Dielectric properties of the normal and malignant breast tissues in xenograft mice at low frequencies (100Â Hz-1Â MHz)

Previous studies have shown that dielectric properties of biological tissues can be imaged at high frequencies (50 MHz-20 GHz) to detect abnormalities such as tumors. While evidence suggests that imaging these properties at low frequencies (e.g. below 1 MHz) holds a good potential in medical applications, less research efforts have been dedicated to explore these properties at such frequencies for medical imaging. This study uses a recently developed technique to measure tissue dielectric properties of normal and corresponding cancerous tissue at low frequencies. This was accomplished by using a preclinical animal tumor model. To develop this animal model, human breast cancer cell line (MDA-MB-231) was injected into hind legs of severely compromised immunodeficient (SCID) mice.
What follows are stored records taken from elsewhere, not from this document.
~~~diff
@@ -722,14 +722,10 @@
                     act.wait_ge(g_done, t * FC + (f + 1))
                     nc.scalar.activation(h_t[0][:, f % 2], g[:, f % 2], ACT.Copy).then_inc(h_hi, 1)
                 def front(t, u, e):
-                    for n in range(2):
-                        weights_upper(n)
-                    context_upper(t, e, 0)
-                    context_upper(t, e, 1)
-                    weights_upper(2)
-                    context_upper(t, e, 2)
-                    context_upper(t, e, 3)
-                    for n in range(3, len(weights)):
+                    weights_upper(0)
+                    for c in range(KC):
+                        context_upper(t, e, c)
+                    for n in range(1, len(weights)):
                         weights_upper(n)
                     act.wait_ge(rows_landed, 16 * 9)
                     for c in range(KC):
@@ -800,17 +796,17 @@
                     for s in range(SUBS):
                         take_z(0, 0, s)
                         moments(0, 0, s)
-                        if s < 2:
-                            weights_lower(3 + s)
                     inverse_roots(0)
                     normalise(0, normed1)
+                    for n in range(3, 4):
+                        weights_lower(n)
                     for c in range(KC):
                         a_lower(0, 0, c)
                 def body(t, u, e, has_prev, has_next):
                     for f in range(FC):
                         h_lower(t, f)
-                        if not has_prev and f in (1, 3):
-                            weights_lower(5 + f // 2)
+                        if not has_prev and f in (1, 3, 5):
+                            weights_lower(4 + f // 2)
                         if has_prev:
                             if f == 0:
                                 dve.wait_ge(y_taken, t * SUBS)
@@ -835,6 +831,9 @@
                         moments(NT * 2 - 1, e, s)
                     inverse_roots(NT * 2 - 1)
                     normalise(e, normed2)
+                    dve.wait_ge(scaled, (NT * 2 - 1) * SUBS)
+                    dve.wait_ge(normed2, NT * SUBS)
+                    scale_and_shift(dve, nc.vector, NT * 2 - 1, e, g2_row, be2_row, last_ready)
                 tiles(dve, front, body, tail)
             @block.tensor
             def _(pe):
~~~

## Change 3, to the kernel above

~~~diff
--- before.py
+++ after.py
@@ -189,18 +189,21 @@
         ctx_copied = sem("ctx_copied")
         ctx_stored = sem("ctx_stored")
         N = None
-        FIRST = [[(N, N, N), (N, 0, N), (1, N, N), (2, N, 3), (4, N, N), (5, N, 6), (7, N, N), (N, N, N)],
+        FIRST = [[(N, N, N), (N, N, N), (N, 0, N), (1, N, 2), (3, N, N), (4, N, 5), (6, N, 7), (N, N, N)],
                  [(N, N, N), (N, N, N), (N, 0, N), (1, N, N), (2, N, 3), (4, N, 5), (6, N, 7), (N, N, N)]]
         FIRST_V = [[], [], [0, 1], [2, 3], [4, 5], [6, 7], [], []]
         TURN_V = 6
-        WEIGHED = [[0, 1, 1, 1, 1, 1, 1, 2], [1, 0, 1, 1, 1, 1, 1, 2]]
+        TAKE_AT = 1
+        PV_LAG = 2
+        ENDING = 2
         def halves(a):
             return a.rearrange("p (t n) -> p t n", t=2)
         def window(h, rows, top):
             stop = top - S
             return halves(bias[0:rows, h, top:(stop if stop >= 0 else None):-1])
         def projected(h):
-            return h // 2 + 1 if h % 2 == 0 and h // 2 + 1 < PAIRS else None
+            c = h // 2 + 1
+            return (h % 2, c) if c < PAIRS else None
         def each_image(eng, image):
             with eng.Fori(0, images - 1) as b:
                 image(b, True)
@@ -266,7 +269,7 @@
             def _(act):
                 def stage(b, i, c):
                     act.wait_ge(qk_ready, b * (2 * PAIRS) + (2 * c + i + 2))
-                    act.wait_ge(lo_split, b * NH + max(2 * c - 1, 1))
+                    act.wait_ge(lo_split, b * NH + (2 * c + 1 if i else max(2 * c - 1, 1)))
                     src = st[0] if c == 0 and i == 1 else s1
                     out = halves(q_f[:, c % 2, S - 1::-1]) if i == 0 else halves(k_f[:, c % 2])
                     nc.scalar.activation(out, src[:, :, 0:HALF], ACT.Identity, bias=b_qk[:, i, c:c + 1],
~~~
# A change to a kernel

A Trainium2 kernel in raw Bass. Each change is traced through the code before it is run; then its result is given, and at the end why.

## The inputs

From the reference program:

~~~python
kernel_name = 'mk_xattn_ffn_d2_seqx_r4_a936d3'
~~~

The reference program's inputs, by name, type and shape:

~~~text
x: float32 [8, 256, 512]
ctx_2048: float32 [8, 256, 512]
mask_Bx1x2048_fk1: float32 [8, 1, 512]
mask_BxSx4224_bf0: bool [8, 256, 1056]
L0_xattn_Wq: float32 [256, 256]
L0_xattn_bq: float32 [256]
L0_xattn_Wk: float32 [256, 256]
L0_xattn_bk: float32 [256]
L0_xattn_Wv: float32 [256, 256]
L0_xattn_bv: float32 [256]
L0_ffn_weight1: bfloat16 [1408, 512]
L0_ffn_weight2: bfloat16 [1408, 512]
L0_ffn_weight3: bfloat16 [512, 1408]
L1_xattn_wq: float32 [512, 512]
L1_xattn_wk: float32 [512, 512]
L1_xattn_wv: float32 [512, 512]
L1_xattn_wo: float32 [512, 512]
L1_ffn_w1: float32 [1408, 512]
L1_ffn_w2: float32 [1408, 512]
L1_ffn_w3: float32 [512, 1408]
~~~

As a result, tumors were developed while they were permitted to grow to the size of 8-10 mm in 8 weeks. The electrical conductivity and permittivity (EC and EP) of the grown xenograft tumors and their surrounding normal tissue were measured at 100 Hz-1 MHz frequency using a measurement method which includes using a custom-made experimental setup in conjunction with an inverse finite element framework. Histological analysis was performed on the tumor and normal tissue specimens to assess differences in their micro-structure. Results indicated that both conductivity and permittivity of the tumors have significantly greater values than those of the surrounding normal tissue with average ratio values of 3.5:1 and 10.9:1 for the EC and EP, respectively. Results obtained in this study are consistent with micro-structural changes observed by histological assessment. The substantially high EP ratios measured in this study suggests that electrical permittivity at low frequencies can potentially be used as a powerful biomarker for the detection of breast malignancies.